PROMPT:
Please report every line from the material that contains the word "halves".

AVAILABLE DATA:
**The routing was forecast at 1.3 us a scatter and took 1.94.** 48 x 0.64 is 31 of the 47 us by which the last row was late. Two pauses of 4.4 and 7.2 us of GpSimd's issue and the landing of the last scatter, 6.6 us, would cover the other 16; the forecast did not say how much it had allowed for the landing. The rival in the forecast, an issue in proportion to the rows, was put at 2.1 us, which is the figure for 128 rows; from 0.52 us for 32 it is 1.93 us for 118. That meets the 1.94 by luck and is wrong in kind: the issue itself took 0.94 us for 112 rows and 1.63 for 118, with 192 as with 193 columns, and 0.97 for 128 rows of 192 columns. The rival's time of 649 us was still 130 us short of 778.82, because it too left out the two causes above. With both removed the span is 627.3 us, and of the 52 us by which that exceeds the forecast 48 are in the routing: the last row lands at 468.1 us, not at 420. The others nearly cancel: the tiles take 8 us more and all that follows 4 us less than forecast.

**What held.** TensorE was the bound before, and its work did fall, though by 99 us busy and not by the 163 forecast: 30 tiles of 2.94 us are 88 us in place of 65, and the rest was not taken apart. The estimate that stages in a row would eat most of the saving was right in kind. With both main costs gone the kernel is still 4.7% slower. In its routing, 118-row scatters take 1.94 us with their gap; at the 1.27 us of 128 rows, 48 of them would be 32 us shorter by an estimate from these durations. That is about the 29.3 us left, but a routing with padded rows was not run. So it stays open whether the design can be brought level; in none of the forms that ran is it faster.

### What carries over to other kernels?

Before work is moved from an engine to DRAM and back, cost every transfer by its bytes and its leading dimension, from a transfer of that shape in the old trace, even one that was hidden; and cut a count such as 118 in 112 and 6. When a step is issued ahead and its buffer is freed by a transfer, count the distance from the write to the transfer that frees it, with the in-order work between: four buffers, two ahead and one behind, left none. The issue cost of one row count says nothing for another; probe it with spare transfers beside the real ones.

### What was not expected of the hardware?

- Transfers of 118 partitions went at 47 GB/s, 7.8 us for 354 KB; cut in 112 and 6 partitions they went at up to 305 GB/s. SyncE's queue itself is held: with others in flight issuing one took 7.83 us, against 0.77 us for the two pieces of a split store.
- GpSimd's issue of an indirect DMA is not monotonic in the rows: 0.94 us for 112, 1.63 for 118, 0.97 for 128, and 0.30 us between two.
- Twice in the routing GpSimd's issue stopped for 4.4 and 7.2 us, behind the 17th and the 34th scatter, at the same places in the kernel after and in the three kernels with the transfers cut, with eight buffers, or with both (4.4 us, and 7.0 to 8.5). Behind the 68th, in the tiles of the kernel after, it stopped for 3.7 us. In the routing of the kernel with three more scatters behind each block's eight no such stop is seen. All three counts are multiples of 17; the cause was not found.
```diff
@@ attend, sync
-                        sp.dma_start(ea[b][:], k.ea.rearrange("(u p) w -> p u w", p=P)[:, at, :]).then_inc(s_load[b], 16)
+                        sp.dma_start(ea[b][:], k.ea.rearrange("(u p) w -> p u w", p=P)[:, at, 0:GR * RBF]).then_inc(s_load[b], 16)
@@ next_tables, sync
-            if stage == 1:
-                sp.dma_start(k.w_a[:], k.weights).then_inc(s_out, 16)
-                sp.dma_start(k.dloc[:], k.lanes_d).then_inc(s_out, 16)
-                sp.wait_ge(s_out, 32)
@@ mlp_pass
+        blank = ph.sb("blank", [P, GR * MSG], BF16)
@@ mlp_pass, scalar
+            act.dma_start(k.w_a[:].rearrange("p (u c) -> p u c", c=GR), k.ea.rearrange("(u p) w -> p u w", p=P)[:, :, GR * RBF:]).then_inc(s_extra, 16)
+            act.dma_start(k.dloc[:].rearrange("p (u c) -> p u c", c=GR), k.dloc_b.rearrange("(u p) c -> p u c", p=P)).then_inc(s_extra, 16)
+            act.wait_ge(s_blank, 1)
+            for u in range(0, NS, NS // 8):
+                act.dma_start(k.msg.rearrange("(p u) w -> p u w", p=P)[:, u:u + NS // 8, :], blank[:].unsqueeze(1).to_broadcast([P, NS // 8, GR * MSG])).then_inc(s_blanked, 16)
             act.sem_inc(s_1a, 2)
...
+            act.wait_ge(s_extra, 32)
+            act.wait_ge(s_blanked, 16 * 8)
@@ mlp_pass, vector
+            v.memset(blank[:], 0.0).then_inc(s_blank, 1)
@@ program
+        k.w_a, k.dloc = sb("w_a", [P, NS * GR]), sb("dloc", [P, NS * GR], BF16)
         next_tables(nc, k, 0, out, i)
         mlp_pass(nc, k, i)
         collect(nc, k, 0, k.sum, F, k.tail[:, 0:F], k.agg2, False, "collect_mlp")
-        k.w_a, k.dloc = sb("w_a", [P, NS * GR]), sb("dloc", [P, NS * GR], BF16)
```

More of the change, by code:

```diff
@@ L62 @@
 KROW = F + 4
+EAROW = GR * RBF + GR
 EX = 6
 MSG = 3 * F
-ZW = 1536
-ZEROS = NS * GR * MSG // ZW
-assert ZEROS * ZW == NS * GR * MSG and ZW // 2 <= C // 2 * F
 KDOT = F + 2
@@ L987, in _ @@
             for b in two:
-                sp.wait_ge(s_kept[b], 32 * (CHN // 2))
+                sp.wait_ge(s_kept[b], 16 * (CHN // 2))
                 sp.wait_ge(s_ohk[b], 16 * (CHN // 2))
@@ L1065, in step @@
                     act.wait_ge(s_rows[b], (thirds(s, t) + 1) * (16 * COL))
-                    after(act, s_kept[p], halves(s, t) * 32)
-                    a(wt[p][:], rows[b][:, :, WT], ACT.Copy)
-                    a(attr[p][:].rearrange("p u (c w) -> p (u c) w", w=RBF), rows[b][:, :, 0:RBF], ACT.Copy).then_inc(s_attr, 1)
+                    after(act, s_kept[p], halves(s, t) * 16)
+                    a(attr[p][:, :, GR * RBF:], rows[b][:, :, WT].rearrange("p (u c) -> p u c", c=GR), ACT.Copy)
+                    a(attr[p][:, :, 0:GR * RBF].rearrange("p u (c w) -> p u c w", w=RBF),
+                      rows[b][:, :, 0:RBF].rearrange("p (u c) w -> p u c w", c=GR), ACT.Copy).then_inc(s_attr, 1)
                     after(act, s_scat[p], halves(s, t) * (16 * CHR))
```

SOLUTION FOR THIS TASK:
-                    after(act, s_kept[p], halves(s, t) * 32)
+                    after(act, s_kept[p], halves(s, t) * 16)
                     after(act, s_scat[p], halves(s, t) * (16 * CHR))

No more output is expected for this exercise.